In 1942, following the Japanese bombing of Pearl Harbor, the governments of Canada and the United States initiated the construction of the Alaska Highway to link the U.S. territory of Alaska with the rest of the North American road network. The initial alignment of the highway called for the construction of a curved, banked, wooden trestle bridge across a horseshoe-shaped incised meander of the Kiskatinaw River. Construction of the bridge took only nine months to complete. It has a length of 57.9 m and a nine-degree curve.

On May 1, 1962, the site of the bridge and the incised meander were protected within Kiskatinaw Provincial Park.

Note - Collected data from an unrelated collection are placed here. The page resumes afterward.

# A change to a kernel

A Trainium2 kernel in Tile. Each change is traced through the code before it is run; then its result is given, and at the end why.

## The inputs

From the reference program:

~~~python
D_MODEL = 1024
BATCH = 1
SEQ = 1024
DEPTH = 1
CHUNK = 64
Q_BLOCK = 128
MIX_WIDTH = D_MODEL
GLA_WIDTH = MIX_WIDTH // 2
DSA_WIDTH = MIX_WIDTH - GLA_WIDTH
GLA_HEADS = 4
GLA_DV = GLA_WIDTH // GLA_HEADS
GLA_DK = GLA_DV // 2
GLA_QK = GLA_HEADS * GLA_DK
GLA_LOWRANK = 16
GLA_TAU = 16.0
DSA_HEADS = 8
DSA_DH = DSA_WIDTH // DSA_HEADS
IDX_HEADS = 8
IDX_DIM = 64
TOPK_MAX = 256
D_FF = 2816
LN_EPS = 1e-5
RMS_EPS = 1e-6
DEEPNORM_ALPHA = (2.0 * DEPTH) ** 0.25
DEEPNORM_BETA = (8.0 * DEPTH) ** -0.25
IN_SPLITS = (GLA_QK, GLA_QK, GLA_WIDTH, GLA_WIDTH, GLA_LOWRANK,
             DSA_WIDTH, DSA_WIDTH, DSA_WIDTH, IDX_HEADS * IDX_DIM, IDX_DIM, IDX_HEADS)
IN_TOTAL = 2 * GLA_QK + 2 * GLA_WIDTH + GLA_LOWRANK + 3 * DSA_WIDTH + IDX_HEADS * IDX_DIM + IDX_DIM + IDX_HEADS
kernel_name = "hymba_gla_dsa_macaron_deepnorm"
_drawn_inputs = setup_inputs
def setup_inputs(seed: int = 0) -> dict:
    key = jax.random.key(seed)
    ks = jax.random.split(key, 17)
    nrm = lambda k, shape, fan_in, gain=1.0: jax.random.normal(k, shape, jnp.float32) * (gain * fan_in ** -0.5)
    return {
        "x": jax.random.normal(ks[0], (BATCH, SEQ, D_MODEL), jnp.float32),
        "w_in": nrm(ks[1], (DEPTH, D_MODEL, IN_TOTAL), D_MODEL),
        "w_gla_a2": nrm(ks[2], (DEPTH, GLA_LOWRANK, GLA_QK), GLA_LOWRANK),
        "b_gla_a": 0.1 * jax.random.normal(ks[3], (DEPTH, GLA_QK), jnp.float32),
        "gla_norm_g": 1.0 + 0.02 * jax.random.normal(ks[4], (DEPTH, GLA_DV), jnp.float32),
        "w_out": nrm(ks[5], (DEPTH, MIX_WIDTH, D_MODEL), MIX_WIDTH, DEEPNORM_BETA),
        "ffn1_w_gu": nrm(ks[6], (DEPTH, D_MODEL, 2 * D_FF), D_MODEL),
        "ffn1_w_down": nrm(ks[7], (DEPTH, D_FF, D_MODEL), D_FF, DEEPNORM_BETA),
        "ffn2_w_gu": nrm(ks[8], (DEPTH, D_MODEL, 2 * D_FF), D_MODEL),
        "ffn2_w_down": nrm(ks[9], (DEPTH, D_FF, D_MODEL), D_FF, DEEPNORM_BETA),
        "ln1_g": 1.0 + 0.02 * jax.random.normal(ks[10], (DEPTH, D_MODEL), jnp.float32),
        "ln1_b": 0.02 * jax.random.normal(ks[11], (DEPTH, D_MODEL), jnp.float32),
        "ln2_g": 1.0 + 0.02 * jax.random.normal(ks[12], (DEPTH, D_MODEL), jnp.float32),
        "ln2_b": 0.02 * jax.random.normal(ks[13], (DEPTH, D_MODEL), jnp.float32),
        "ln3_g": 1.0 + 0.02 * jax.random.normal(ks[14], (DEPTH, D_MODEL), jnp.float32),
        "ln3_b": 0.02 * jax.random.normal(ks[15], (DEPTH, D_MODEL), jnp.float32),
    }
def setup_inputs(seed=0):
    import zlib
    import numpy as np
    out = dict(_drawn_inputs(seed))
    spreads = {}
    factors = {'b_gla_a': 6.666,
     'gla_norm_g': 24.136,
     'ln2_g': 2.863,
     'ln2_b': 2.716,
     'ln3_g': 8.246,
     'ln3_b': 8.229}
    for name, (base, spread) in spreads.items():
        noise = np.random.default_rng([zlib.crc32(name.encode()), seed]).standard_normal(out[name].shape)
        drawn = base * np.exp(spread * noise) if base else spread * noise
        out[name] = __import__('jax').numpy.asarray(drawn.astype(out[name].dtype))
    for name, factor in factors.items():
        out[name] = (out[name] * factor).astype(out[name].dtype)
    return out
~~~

In 1978, the British Columbia Ministry of Highways and Public Works constructed a new bridge 3 kilometres (1.86 mi) west of the original bridge and realigned the Alaska Highway there. As of a 2021 landslide, the bridge is no longer accessible to vehicles, and some of the road on the north bank is unmaintained. However the bridge is still accessible to foot traffic.

==Ecology==
The park is forested with balsam poplar, white spruce and trembling aspen. Moose and deer may be viewed around the campsite. Squirrels, chipmunks and various songbirds are more common visitors.

==Recreation==
The following recreational activities are available: vehicle accessible camping and swimming. The primary purpose of the park is to provide weekend recreational opportunities for local residents. The secondary purpose of the park is the provide a stopover point for tourists travelling the Alaska Highway.